Layton was so pleased that he announced plans to hold similar events on a regular basis.

But at least half of those who attended Wednesday’s session had reactions that were far different than the chief’s.

A group of about 20 young people, most of whom have been participating in protests in the city for nearly two months, erupted as the session ended and began chanting loudly as they left the building.

Layton, City Manager Tim Baroody and police Capt. Betsy Mason were among the targets of the protesters, who shouted such things as, “Layton is a liar. He should be fired.”

The group then gathered in the parking lot for a Black Lives Matter rally. Protest leader Eddie Banks gave several commentaries about police wrongdoing. She also led chants that have become familiar around the country in recent months, including inserting the names of Layton and others into KKK-related chants.

Banks later said she and others were upset that police answered none of the questions they submitted during the registration process prior to the meeting.

“They invited us here and told us to submit questions,” Banks said. “Then they didn’t answer any of them. Once again, the police have let us down.”

Before answering several questions submitted prior to the meeting, Layton warned attendees that most of the questions would not be answered Wednesday. But he promised that each question would be addressed on the city police website in the near future.

Police spokeswoman Sarah Kirkpatrick said many of the submitted questions could not be addressed Wednesday because the answers weren’t readily available.

Banks and others scoffed at that response, saying many of their questions have been lingering since May 31, when a large group of protesters were tear-gassed on Cowan Boulevard near police headquarters during one of the early protests that followed the death of George Floyd in Minneapolis.

Layton said again that the incident has been under review and he expects a preliminary report to be on his desk Friday. He said the report will be released to the public sometime in August.

The chief also announced the expansion of a citizen advisory panel that oversees the police department and related complaints. Layton said the new panel will have nine members; it currently has six slots, though there are only four members.

Kirkpatrick said the department will begin taking applications for the panel next week. Layton said the panel will include at least one person between the ages of 18 and 30, the general age range of the protesters.

Most of Wednesday’s meeting consisted of Layton and Lts. James Kuebler and Rashawn Cowles providing information about the department, such as its staffing, use of force policy and training requirements.

Cowles said the city department is one of only 34 law enforcement agencies in the state to meet the strict requirements for accreditation by the Commission on Accreditation for Law Enforcement Agencies. There are 340 law-enforcement agencies in the state.
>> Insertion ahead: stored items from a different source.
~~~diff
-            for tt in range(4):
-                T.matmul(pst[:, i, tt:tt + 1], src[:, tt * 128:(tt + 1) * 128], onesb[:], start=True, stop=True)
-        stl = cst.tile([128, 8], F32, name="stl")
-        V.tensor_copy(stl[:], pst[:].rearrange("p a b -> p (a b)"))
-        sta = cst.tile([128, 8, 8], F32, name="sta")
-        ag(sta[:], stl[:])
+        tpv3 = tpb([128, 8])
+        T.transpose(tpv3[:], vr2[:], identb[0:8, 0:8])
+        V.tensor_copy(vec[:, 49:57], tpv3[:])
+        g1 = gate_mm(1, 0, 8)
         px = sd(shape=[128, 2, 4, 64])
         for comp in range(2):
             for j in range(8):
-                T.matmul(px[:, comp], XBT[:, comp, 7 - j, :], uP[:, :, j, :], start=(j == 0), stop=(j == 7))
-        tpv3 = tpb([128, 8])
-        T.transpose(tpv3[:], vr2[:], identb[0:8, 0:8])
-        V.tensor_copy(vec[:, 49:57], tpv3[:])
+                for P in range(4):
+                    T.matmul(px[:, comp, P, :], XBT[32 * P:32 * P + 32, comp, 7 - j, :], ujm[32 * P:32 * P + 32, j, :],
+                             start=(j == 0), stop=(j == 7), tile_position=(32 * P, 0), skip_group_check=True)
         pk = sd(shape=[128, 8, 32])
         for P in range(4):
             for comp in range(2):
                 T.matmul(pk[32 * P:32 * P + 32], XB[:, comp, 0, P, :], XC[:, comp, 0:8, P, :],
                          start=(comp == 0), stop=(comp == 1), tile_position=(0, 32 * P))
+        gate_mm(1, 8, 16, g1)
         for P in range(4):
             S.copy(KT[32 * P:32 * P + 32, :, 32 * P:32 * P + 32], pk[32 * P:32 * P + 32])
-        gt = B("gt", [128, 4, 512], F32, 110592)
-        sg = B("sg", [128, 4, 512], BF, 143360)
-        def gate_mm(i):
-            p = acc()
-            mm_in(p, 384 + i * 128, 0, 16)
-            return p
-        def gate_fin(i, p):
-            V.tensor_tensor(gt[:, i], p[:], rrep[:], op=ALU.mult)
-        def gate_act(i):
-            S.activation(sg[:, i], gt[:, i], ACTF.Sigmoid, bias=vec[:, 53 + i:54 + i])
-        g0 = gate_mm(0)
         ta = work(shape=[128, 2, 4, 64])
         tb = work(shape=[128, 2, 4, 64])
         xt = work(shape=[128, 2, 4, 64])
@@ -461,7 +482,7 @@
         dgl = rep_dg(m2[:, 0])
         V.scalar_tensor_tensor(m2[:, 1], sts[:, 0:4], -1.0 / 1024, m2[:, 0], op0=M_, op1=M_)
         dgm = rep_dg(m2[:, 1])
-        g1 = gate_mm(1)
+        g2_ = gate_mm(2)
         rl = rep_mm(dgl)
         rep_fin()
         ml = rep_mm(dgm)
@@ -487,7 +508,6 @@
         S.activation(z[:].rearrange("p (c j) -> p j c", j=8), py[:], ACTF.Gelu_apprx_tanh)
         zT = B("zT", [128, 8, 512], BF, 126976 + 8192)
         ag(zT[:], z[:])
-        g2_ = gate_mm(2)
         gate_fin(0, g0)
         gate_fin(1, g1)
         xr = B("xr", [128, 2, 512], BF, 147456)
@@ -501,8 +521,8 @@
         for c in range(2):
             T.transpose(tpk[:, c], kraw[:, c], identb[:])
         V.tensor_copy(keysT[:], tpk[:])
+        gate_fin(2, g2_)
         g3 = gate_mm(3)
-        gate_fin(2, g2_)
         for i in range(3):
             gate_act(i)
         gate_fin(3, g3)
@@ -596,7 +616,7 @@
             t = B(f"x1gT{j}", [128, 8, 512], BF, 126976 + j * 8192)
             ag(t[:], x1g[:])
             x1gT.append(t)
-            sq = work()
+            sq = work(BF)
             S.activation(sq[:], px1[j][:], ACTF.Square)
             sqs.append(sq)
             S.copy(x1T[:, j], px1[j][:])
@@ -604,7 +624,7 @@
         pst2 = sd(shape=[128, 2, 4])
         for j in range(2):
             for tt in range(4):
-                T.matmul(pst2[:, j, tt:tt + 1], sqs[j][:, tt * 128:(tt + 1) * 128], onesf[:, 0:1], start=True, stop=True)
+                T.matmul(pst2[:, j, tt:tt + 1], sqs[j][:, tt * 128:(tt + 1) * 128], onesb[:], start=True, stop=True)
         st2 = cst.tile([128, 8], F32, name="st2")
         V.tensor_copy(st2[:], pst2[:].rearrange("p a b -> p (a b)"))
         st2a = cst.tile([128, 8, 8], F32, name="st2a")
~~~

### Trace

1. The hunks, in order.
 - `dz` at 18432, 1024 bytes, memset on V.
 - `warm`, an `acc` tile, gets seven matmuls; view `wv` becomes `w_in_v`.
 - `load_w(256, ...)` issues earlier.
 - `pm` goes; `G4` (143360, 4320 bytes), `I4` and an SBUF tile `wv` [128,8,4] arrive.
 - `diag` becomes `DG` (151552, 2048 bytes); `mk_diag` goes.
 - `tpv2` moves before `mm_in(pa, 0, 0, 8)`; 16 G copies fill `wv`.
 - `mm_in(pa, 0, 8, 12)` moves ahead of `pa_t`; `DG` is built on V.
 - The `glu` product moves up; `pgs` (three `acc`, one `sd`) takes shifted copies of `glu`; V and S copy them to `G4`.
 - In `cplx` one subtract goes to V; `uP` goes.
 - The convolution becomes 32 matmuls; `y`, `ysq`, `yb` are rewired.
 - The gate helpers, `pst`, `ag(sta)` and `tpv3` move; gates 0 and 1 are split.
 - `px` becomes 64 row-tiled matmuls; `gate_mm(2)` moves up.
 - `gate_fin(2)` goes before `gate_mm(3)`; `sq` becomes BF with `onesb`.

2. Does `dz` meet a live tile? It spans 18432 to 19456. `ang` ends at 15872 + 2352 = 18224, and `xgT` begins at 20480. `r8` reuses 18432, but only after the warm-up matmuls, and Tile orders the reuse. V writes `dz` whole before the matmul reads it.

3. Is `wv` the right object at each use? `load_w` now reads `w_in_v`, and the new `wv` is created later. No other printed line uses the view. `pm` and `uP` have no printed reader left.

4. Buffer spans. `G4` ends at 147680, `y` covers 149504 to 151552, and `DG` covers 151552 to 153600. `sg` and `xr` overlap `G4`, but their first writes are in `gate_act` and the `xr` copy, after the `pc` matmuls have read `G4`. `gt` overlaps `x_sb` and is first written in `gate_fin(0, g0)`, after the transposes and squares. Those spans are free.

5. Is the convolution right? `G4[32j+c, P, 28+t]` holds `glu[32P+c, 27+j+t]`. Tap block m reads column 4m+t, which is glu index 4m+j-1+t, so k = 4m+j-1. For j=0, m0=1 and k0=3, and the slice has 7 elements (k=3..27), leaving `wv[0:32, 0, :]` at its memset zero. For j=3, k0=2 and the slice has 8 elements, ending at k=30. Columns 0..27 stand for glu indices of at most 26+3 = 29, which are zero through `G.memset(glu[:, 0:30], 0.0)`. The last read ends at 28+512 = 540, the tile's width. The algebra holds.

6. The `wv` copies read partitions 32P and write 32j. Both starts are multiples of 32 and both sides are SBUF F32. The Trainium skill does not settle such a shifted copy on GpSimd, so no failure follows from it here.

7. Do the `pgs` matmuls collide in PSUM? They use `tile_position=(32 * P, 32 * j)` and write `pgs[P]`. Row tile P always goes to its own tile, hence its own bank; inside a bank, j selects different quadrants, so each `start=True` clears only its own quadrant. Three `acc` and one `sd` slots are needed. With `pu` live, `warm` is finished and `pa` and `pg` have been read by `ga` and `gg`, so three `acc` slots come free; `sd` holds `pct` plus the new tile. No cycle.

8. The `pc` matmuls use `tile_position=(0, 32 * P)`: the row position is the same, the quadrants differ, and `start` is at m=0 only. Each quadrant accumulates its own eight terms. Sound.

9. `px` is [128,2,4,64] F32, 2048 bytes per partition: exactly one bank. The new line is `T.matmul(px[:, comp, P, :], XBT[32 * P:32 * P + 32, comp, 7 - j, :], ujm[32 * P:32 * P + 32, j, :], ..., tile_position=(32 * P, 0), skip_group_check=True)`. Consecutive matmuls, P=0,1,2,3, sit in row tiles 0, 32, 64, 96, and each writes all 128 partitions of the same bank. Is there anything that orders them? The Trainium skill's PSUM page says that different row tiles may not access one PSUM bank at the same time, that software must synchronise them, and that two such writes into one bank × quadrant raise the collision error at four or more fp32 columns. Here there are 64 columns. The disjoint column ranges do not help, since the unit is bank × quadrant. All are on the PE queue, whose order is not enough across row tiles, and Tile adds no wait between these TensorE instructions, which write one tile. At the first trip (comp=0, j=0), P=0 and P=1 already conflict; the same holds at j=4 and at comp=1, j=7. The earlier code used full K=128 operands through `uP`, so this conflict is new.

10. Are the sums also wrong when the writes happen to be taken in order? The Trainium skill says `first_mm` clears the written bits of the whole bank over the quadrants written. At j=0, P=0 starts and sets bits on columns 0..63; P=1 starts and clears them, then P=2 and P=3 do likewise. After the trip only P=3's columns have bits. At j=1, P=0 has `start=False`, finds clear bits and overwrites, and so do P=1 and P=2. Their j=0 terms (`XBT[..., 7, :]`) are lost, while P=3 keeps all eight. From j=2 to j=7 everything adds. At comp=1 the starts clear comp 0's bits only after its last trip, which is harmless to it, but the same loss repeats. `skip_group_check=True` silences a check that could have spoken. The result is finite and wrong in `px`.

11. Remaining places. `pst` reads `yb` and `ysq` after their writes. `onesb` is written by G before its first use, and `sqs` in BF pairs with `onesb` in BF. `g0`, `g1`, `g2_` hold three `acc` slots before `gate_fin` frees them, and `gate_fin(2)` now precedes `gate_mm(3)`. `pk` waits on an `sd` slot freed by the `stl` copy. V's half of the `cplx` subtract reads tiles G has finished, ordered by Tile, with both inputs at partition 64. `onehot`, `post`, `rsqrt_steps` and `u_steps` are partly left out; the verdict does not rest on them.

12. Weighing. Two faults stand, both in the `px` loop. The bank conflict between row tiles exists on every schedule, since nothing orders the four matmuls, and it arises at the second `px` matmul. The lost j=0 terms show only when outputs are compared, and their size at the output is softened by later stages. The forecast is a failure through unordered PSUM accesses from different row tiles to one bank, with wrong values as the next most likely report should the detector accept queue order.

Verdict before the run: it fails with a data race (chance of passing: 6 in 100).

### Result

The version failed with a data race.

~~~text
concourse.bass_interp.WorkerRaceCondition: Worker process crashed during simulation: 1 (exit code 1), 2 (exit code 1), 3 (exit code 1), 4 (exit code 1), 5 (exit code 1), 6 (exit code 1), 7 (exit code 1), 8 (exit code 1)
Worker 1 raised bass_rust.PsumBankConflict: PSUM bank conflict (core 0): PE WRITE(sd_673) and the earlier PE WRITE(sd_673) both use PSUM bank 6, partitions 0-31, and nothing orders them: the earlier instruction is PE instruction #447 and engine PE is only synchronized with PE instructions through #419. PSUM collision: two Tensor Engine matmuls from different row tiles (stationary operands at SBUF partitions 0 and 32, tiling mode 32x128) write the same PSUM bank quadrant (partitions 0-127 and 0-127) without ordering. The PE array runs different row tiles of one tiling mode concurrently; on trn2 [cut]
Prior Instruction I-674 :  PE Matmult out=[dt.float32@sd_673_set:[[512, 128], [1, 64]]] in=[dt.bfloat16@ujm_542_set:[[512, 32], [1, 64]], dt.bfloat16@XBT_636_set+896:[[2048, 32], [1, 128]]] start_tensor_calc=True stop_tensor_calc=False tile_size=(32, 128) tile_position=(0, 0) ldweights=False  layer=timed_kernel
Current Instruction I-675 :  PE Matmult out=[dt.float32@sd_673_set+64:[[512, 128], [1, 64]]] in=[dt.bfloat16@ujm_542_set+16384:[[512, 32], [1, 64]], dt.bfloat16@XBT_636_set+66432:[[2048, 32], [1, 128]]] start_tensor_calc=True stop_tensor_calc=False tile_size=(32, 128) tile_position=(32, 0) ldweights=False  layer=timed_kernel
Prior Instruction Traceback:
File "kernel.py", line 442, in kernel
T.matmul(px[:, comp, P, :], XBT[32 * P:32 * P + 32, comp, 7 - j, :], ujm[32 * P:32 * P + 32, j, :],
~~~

Kuebler said that only 10 percent of those who begin efforts to become a city police officer make it into the department. He said the ongoing training is “far beyond” what is required by the state.

Still, Kuebler said, even a veteran officer with extensive training like he has is going to fall short at times “because I’m a human being.”

Wednesday’s crowd was limited because of social distancing issues, police said. Kirkpatrick said the next forum is scheduled for Aug. 19.